← Back to ProxyLLM

Bring Your Own Key (BYOK)

Paste your own OpenAI or Anthropic API key in the dashboard and ProxyLLM forwards your requests with YOUR key. Your provider bills you directly — we never see those tokens charged to us. BYOK is available on the Pro and Scale plans.

Why use BYOK

  • Zero markup. Without BYOK we proxy through OpenRouter, which adds a small markup over native provider prices. With BYOK we go direct — you pay what your provider charges, nothing more.
  • Any model. Managed mode is restricted to gpt-4o-minion every tier (Free, Pro, Scale) to bound our upstream cost exposure. BYOK bypasses the whitelist entirely — your key, your bill, any model your provider supports (gpt-4o, claude-haiku-4-5, claude-sonnet, claude-opus, etc.).
  • Same ProxyLLM features. Semantic cache, dashboard, cost attribution by feature tag, per-minute/day rate limits, alerts — all still work on BYOK traffic.

Setup

  1. Go to Settings → Bring Your Own Key.
  2. Paste your provider key. We dry-run a single “is this key valid?” call against the provider before saving — a typo'd key is rejected immediately.
  3. (Optional) Override the base URL if you're fronting your own self-hosted gateway (Azure OpenAI endpoint, AWS Bedrock proxy, etc.). The override must be an https:// URL.
  4. Done. Your next request gets forwarded to your provider with your key. The dashboard's status line shows “Configured — ••••abcd”— we never display the cleartext key after save.

Security model

  • Keys are encrypted at rest via AES-256-GCM (Node.js crypto). Master key lives in env (BYOK_ENCRYPTION_KEY), never in the database.
  • Each encryption draws a fresh 12-byte nonce. The GCM authentication tag detects any tampering — a modified ciphertext or wrong nonce throws on decrypt.
  • The cleartext key NEVER appears in any API response. The GET /v1/workspace/byok endpoint returns only {configured, last4, base_url} per provider.
  • Plaintext lives on the in-memory workspace object that auth middleware constructs per request — backed by a 30-second auth cache. Revoking or rotating a key in the dashboard takes effect immediately: the cache entry for that workspace is evicted on save/remove, so the next request reads fresh state.
  • Master-key rotation is a one-way break.
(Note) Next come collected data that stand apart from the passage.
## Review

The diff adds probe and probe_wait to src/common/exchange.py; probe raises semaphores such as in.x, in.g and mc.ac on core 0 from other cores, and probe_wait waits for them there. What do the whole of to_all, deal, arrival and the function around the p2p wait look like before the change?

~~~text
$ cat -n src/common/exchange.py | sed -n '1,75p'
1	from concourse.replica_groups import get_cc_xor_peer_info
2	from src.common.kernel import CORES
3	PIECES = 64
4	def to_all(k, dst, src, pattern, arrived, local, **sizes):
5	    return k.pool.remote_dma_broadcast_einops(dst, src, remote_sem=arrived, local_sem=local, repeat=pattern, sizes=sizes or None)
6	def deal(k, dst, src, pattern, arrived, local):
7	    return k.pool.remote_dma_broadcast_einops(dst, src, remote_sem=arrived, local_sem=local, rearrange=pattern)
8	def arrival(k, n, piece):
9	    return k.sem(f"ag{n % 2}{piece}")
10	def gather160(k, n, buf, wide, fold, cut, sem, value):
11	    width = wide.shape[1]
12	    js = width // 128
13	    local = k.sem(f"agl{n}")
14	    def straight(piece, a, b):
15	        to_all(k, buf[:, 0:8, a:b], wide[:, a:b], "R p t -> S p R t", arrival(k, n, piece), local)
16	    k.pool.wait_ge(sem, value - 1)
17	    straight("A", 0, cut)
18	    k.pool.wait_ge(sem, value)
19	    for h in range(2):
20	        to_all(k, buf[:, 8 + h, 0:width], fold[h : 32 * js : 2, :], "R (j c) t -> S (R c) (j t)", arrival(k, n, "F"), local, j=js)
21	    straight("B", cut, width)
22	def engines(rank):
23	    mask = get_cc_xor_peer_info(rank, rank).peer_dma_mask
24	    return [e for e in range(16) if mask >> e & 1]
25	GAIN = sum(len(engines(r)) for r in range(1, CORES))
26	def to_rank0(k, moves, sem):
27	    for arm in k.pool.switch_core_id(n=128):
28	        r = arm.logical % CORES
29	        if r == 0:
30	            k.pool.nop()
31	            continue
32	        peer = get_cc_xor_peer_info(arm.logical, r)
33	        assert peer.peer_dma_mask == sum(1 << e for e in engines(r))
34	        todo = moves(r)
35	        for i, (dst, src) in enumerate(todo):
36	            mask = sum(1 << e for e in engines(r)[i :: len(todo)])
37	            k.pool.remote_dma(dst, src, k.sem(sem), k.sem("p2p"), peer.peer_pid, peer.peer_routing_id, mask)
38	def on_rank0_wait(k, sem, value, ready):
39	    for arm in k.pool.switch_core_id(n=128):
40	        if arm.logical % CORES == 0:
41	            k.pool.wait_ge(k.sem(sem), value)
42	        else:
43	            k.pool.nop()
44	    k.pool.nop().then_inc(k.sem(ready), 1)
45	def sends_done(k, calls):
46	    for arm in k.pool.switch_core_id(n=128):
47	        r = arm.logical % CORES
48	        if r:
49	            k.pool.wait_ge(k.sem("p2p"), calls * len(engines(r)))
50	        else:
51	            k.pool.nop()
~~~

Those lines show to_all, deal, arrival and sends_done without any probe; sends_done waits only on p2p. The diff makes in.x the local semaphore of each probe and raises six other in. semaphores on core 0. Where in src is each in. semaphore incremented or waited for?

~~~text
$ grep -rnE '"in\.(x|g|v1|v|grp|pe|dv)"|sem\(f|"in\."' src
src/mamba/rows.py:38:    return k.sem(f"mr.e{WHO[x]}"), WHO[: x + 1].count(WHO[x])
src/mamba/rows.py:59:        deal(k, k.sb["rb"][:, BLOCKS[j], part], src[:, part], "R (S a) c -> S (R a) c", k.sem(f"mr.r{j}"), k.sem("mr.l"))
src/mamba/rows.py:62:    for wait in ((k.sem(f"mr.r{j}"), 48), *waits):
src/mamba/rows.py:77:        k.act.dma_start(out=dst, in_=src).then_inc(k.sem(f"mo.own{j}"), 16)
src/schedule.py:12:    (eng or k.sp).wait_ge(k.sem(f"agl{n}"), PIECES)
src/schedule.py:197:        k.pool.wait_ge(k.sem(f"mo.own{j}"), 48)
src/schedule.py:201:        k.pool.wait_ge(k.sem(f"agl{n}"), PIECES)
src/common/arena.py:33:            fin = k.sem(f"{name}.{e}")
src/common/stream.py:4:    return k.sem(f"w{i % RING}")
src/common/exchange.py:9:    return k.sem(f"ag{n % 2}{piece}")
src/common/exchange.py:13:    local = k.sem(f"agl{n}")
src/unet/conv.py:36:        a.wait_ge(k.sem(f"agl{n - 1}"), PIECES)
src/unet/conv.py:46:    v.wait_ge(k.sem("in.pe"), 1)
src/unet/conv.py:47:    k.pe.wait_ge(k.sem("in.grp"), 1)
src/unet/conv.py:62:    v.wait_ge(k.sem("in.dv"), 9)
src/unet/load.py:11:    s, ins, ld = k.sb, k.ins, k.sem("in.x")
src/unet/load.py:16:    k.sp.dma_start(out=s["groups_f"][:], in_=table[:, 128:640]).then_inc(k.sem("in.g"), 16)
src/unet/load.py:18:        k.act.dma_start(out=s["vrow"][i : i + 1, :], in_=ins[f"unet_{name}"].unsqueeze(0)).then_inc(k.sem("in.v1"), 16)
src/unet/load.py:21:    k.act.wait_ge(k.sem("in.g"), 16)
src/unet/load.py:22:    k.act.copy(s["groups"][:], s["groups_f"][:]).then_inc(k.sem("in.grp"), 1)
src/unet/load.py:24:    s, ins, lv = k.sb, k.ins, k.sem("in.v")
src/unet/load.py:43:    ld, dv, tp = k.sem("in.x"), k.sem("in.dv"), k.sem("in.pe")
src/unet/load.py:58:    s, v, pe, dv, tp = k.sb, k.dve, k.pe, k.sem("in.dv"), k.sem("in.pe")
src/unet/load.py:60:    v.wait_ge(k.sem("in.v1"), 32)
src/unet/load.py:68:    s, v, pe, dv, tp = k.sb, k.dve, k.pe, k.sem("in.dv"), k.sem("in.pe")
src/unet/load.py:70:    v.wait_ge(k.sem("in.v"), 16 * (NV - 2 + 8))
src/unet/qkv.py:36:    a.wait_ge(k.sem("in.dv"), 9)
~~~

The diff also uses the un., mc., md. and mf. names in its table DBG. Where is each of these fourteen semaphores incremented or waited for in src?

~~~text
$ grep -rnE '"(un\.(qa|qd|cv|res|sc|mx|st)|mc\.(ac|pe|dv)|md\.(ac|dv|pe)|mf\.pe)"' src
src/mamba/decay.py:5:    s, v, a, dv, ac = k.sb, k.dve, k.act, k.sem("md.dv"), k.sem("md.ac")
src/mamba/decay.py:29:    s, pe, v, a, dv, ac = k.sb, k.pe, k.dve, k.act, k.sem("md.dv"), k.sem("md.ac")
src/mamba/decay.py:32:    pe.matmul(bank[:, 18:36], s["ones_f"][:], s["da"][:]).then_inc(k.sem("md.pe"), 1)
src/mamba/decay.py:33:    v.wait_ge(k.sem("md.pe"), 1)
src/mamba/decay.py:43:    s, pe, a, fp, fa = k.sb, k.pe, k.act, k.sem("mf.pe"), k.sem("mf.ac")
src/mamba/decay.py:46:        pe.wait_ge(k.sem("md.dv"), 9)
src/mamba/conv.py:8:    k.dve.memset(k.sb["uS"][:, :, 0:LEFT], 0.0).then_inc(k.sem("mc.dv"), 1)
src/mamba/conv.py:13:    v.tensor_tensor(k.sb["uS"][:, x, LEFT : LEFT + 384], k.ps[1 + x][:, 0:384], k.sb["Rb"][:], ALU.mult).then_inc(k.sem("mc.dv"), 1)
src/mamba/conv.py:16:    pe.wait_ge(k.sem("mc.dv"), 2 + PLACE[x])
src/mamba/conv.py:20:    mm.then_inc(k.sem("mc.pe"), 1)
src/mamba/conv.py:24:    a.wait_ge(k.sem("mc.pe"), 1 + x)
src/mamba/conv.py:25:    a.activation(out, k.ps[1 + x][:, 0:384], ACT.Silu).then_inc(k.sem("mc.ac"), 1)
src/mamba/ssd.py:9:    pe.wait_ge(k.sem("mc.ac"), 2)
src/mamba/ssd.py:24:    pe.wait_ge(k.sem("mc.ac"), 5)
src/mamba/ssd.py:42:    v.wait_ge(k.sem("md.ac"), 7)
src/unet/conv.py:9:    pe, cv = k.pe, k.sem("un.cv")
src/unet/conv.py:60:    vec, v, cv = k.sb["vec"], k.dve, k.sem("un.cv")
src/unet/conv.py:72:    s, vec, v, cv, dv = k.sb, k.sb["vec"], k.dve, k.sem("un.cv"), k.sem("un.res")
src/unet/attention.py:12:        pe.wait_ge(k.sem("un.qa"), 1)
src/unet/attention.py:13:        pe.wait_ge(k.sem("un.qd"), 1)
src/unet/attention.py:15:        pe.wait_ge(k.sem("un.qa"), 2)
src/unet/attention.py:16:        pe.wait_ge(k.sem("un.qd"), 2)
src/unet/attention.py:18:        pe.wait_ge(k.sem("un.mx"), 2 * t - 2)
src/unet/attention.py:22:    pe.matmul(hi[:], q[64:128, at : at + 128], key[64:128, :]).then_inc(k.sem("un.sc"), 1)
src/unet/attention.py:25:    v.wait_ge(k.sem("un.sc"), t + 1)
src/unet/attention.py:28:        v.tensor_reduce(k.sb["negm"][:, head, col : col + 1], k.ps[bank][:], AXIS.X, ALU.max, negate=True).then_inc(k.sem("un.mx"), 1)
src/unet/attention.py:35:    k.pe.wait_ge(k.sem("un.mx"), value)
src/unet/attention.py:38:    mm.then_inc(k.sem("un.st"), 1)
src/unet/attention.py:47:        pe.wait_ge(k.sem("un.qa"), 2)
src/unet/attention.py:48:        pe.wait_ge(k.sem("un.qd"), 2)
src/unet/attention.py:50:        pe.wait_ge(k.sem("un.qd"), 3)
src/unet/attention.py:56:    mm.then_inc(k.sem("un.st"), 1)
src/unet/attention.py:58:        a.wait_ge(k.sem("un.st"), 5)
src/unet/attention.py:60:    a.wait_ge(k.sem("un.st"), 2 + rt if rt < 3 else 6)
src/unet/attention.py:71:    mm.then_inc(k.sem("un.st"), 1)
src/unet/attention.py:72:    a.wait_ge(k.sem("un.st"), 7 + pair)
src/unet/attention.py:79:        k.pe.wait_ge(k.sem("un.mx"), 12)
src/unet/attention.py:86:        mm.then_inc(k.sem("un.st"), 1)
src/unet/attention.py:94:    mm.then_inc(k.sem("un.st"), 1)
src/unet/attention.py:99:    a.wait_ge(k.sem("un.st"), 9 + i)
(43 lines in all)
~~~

Rotating BYOK_ENCRYPTION_KEY invalidates every stored BYOK key — customers would need to re-save. We don't do this lightly.

What ProxyLLM sees vs what we don't

We seeWe don't see
Request metadata (model, tokens, latency, cost)Your provider account balance
Cache hit/miss state (for cost-savings dashboard)Other applications on your provider key
Prompt + completion text (for semantic cache + log retention)Anything billed to your provider account outside ProxyLLM

Reverting to managed mode

Hit Removenext to the provider in Settings. The encrypted columns are cleared and your workspace immediately starts using ProxyLLM's shared upstream again — with the per-tier model whitelist back in effect.